[WHAT YOU ARE ASKED TO DO] Check every line of the entries below for the word "needs", and copy the ones that have it.

***

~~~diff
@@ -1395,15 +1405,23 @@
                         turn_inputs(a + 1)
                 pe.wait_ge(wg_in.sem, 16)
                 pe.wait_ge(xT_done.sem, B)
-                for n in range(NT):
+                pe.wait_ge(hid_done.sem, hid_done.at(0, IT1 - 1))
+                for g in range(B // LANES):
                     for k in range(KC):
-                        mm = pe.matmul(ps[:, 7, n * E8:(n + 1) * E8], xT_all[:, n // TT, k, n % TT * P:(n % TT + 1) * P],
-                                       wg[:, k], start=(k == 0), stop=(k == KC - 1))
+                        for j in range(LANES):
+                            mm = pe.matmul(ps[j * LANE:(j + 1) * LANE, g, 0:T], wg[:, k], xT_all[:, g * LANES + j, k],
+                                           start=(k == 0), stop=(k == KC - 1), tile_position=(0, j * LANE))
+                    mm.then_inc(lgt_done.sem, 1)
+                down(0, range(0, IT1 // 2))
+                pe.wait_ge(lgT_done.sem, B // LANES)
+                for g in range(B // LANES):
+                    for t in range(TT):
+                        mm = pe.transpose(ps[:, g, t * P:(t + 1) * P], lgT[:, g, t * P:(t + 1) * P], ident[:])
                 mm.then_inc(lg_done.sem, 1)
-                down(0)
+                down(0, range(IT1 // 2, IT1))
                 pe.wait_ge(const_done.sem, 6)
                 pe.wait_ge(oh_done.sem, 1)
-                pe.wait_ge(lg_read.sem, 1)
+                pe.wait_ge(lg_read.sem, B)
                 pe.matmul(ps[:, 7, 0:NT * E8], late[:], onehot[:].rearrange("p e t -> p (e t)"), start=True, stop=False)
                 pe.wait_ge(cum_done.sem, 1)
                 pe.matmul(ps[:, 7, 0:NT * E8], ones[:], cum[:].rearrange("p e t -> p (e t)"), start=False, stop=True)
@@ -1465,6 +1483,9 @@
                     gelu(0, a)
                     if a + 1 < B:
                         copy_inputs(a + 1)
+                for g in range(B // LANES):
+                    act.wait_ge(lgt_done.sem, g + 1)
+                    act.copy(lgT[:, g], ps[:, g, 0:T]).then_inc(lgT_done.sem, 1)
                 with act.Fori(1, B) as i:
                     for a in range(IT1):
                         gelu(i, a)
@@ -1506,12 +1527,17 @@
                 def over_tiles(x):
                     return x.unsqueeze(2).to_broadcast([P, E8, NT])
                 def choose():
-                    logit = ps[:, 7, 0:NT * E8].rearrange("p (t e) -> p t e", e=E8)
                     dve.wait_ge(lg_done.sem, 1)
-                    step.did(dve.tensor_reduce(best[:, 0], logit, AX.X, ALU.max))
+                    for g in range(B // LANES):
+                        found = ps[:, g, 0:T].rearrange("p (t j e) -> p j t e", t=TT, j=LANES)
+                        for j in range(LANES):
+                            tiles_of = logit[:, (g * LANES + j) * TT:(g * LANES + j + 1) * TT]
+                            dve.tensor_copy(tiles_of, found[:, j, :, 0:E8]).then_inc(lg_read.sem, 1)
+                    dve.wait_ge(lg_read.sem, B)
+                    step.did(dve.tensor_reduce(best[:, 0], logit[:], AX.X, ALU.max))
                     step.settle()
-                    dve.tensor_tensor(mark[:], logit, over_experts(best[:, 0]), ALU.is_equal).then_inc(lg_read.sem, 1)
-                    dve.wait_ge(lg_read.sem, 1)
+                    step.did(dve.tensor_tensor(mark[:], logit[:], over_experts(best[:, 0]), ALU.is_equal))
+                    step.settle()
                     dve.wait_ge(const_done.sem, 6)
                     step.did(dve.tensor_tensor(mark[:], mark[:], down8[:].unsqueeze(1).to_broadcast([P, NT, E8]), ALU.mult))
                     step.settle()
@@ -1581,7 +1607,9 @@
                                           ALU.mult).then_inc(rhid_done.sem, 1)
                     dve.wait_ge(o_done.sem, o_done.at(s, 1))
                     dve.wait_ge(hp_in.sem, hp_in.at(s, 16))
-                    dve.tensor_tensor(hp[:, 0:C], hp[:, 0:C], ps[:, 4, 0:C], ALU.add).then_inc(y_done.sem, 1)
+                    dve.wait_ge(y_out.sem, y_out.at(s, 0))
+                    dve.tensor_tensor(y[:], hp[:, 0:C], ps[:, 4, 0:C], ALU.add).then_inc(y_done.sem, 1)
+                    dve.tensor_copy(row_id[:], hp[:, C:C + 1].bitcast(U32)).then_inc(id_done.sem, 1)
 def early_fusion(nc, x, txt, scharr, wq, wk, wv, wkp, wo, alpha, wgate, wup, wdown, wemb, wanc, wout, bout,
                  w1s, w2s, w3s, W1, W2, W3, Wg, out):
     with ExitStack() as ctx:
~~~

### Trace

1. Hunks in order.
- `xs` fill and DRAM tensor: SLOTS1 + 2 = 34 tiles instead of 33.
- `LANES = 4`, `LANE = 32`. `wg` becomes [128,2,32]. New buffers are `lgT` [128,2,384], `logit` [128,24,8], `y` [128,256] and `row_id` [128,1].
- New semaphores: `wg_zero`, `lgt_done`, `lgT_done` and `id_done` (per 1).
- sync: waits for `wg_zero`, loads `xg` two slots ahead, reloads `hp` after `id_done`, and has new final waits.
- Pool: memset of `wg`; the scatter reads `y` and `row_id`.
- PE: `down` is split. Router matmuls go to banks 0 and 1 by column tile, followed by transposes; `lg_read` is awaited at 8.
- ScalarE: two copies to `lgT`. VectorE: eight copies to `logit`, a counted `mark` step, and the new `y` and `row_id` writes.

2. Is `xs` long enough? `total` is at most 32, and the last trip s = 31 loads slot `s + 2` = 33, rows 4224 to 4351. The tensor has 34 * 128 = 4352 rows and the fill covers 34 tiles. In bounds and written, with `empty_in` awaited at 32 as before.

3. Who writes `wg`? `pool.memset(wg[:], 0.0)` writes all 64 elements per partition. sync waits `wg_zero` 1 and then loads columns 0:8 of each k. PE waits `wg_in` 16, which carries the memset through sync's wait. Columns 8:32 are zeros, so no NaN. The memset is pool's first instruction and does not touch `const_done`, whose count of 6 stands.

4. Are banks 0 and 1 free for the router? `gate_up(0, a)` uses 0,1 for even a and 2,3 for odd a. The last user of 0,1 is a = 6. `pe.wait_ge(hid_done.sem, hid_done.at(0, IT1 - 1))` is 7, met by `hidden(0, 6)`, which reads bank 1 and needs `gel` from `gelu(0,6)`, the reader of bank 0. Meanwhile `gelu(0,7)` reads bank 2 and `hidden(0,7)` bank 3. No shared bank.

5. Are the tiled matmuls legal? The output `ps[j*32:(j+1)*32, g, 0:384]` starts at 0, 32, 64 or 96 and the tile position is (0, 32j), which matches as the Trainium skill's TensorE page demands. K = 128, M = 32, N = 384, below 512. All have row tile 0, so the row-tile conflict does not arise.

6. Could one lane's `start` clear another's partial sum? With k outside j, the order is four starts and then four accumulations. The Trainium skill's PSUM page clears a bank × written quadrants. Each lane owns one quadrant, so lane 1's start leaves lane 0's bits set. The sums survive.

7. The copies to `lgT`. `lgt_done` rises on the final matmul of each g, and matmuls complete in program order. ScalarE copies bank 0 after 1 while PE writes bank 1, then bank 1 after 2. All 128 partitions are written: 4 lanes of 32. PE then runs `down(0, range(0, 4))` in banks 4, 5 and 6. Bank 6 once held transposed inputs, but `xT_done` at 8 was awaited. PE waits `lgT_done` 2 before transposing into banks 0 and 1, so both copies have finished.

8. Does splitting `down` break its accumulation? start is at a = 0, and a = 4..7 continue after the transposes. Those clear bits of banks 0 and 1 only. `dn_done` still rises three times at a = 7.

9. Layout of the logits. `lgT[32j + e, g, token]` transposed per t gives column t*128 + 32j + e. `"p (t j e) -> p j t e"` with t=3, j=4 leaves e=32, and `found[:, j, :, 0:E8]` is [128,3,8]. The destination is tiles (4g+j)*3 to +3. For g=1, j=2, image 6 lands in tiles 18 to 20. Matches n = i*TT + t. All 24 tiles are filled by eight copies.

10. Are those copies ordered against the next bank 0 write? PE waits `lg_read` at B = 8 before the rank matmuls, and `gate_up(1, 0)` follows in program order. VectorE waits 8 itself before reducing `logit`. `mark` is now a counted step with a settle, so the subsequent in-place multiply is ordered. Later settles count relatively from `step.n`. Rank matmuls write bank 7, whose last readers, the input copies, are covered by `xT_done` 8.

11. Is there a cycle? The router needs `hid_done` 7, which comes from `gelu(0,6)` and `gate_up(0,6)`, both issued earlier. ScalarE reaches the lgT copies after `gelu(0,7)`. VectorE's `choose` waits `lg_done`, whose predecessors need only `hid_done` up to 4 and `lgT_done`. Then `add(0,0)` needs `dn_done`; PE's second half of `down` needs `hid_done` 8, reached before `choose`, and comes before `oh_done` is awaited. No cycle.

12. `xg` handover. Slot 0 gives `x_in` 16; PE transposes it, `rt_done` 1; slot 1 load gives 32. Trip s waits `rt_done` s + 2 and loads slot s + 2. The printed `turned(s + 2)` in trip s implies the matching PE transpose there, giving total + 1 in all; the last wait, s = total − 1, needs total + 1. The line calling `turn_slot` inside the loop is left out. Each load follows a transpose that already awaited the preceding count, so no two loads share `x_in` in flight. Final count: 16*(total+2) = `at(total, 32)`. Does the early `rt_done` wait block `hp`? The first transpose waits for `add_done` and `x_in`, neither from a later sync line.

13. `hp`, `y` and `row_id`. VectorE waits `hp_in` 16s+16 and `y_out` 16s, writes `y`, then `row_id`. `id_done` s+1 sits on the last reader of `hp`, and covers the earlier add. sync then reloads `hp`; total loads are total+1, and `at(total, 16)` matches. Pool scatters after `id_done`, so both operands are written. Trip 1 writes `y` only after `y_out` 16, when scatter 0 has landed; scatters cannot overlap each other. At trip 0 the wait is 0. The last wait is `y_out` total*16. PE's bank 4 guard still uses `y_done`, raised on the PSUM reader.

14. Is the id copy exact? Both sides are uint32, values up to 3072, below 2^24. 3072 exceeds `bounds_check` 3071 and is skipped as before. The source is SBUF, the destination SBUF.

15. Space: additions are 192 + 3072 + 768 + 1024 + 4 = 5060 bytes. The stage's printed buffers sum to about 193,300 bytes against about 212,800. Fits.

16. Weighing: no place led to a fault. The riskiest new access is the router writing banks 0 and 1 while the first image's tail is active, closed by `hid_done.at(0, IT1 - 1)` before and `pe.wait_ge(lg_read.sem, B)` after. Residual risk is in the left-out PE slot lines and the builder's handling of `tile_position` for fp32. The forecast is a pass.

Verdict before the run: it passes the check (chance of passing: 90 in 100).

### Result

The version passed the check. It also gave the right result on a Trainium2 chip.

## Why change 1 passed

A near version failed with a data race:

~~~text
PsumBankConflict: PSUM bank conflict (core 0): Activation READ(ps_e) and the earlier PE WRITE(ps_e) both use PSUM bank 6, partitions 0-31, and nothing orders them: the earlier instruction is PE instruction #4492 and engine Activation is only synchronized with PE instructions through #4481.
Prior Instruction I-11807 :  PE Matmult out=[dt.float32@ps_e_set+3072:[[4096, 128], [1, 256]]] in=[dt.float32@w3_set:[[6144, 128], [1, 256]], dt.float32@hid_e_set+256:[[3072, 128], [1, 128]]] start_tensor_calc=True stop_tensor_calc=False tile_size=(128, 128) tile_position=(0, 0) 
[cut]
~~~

***

[SOLUTION TO THIS PROBLEM]
4. Are banks 0 and 1 free for the router? `gate_up(0, a)` uses 0,1 for even a and 2,3 for odd a. The last user of 0,1 is a = 6. `pe.wait_ge(hid_done.sem, hid_done.at(0, IT1 - 1))` is 7, met by `hidden(0, 6)`, which reads bank 1 and needs `gel` from `gelu(0,6)`, the reader of bank 0. Meanwhile `gelu(0,7)` reads bank 2 and `hidden(0,7)` bank 3. No shared bank.
11. Is there a cycle? The router needs `hid_done` 7, which comes from `gelu(0,6)` and `gate_up(0,6)`, both issued earlier. ScalarE reaches the lgT copies after `gelu(0,7)`. VectorE's `choose` waits `lg_done`, whose predecessors need only `hid_done` up to 4 and `lgT_done`. Then `add(0,0)` needs `dn_done`; PE's second half of `down` needs `hid_done` 8, reached before `choose`, and comes before `oh_done` is awaited. No cycle.
12. `xg` handover. Slot 0 gives `x_in` 16; PE transposes it, `rt_done` 1; slot 1 load gives 32. Trip s waits `rt_done` s + 2 and loads slot s + 2. The printed `turned(s + 2)` in trip s implies the matching PE transpose there, giving total + 1 in all; the last wait, s = total − 1, needs total + 1. The line calling `turn_slot` inside the loop is left out. Each load follows a transpose that already awaited the preceding count, so no two loads share `x_in` in flight. Final count: 16*(total+2) = `at(total, 32)`. Does the early `rt_done` wait block `hp`? The first transpose waits for `add_done` and `x_in`, neither from a later sync line.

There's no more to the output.